What Dennis is reading now: A VOYAGE LONG AND STRANGE by Tony Horwitz, BEST AMERICAN CRIME REPORTING, one of Otto Penzler’s great series, which I read every year, and David Grann’s THE DEVIL AND SHERLOCK HOLMES, a collection of great articles that mostly appeared in the New Yorker.

Dennis’ favorite protagonist (other than his own): I really like Cormac McCarthy’s characters like Llewelyn Moss and the father from THE ROAD. Smart, resourceful guys, even if they’re essentially doomed. The autistic child from THE CURIOUS INCIDENT OF THE DOG IN THE NIGHT TIME was great, both because he was fascinating and because Mark Haddon did such an excellent job making his protagonist sympathetic despite his lack of emotional presence.

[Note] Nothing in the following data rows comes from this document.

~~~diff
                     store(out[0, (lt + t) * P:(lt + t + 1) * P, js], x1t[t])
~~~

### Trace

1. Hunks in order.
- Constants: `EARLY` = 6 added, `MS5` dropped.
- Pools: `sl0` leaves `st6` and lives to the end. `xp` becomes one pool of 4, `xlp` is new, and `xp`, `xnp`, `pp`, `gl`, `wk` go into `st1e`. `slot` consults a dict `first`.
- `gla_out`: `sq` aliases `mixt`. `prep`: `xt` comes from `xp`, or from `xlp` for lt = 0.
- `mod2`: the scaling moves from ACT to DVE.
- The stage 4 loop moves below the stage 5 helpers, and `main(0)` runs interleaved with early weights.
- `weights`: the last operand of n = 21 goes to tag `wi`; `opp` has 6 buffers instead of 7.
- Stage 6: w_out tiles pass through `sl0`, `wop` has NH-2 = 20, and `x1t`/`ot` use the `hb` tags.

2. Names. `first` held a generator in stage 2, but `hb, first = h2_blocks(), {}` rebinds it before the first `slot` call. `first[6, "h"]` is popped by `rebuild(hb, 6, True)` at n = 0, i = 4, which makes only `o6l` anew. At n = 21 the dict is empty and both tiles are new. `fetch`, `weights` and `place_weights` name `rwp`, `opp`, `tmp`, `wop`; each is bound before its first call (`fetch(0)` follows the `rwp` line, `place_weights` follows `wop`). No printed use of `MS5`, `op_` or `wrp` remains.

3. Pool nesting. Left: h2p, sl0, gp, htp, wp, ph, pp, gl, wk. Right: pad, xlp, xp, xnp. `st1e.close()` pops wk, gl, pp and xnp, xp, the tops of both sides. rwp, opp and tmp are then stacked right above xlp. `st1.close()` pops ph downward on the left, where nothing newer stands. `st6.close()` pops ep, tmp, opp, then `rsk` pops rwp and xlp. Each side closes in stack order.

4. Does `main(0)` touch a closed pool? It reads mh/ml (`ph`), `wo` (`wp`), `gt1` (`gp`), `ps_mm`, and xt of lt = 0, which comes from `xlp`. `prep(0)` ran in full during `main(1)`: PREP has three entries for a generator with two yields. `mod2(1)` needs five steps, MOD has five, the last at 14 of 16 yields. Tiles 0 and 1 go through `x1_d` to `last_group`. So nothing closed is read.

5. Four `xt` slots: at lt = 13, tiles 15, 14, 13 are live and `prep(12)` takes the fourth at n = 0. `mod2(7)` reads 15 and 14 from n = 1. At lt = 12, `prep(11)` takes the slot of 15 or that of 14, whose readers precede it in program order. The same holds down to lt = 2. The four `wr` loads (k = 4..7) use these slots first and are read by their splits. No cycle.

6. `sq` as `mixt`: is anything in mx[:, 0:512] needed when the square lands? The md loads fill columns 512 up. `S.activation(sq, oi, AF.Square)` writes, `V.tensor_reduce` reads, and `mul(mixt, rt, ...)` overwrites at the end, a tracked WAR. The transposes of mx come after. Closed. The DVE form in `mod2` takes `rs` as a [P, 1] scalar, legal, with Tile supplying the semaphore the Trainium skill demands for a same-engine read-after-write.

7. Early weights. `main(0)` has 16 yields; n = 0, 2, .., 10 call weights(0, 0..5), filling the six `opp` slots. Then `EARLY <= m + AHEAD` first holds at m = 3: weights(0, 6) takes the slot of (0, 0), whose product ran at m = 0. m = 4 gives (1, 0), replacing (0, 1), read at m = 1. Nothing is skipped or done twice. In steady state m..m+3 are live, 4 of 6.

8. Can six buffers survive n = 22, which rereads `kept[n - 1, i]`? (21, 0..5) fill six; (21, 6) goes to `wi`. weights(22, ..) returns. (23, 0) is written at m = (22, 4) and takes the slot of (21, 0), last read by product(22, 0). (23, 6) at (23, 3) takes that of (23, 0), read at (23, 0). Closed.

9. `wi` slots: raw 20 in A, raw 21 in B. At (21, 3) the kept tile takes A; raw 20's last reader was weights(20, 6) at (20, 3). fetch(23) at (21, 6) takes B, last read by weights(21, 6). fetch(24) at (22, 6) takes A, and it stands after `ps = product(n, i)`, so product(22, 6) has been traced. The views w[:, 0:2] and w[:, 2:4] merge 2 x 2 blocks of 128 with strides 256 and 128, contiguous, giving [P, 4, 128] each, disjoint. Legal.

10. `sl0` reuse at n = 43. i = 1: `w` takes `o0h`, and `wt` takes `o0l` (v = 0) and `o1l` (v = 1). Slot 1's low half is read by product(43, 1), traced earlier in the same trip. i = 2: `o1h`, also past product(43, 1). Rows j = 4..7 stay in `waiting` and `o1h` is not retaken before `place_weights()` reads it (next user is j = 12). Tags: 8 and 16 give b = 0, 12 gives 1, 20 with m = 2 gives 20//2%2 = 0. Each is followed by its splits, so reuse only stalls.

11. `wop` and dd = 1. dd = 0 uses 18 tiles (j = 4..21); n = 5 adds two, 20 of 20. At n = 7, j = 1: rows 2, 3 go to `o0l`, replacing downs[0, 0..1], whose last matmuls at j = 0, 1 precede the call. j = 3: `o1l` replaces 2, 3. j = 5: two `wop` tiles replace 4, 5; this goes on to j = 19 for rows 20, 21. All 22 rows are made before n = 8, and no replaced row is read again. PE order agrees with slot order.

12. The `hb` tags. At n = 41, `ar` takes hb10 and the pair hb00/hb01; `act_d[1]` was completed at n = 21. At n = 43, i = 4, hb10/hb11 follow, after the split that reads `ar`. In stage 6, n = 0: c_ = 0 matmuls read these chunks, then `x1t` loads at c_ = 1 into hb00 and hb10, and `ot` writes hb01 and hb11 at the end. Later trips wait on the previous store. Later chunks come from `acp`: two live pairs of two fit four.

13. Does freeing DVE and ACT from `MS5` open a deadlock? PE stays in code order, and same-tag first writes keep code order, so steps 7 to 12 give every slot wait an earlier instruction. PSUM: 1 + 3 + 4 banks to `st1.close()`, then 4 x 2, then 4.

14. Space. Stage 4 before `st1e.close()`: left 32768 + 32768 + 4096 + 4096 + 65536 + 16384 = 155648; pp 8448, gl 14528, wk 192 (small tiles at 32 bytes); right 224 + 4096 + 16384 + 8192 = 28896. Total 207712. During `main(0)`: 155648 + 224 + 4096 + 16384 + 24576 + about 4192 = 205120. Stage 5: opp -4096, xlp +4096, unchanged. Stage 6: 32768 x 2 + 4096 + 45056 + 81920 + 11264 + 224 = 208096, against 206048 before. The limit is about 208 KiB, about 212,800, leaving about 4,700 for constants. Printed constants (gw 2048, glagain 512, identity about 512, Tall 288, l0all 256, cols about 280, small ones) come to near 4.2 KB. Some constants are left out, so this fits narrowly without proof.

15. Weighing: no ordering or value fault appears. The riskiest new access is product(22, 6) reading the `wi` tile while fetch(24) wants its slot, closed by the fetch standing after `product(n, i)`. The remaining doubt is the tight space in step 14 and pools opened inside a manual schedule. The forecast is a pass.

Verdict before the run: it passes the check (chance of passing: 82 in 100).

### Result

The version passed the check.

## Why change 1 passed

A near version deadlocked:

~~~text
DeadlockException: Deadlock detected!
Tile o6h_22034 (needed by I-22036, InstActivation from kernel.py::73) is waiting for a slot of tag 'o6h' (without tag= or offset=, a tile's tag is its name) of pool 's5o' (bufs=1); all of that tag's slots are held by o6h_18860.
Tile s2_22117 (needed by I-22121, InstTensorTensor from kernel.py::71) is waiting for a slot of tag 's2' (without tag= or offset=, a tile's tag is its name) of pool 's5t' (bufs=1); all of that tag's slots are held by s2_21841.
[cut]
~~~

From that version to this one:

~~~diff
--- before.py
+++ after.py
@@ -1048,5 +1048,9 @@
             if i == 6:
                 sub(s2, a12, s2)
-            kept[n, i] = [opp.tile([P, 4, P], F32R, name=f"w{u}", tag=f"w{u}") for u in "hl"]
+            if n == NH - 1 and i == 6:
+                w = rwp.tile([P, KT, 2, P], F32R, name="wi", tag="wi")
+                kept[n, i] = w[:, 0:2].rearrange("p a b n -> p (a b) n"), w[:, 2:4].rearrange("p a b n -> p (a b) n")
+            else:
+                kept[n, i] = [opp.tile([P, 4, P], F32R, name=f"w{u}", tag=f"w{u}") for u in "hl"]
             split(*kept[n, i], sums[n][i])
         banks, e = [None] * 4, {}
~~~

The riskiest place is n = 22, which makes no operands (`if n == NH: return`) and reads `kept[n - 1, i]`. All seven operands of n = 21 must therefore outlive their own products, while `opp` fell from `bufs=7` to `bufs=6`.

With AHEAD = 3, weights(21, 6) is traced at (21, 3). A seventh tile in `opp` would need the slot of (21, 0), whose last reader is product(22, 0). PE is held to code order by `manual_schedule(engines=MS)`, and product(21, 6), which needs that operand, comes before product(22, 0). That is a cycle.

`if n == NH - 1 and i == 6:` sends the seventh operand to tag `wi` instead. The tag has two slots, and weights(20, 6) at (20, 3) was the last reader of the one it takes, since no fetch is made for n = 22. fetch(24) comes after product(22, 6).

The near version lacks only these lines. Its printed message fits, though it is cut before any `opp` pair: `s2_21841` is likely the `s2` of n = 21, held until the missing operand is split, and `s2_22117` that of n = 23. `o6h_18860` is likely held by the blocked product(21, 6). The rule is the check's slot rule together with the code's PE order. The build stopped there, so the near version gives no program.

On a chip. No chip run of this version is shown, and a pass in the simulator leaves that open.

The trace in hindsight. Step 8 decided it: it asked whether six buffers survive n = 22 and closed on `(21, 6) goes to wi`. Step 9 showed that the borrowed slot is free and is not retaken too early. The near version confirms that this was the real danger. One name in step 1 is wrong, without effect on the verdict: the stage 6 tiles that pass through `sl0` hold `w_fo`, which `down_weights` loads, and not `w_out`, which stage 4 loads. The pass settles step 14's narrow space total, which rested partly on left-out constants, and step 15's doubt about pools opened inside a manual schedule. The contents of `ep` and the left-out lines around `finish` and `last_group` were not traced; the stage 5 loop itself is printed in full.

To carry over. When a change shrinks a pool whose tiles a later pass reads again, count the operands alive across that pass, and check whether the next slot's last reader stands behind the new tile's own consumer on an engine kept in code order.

Who Dennis would like to see play his protagonists onscreen: I think Leonardo DiCaprio would be excellent [as Ray from DOPE THIEF], because he can bring some depth to rogue-ish characters, but I’d love to see a real character actor work on that, too. Ben Foster, who was in The Messenger last year, or Sam Rockwell, who seems to be able to back and forth between character roles and leading men. I think Jeremy Renner would be awesome as Orlando in WOLVES OF FAIRMOUNT PARK.

Dennis’ ideal vacation spot: Martha’s Vineyard. I think if I got some kind of life-changing financial windfall, I’d just move back and forth between New York City, Martha’s Vineyard and Vegas.

Dennis’ favorite online resource: Google street view. I have it open all the time while I’m writing. I always hope I’m going to find something weird, like a clown with a gun, but even the normal view of the street is really helpful.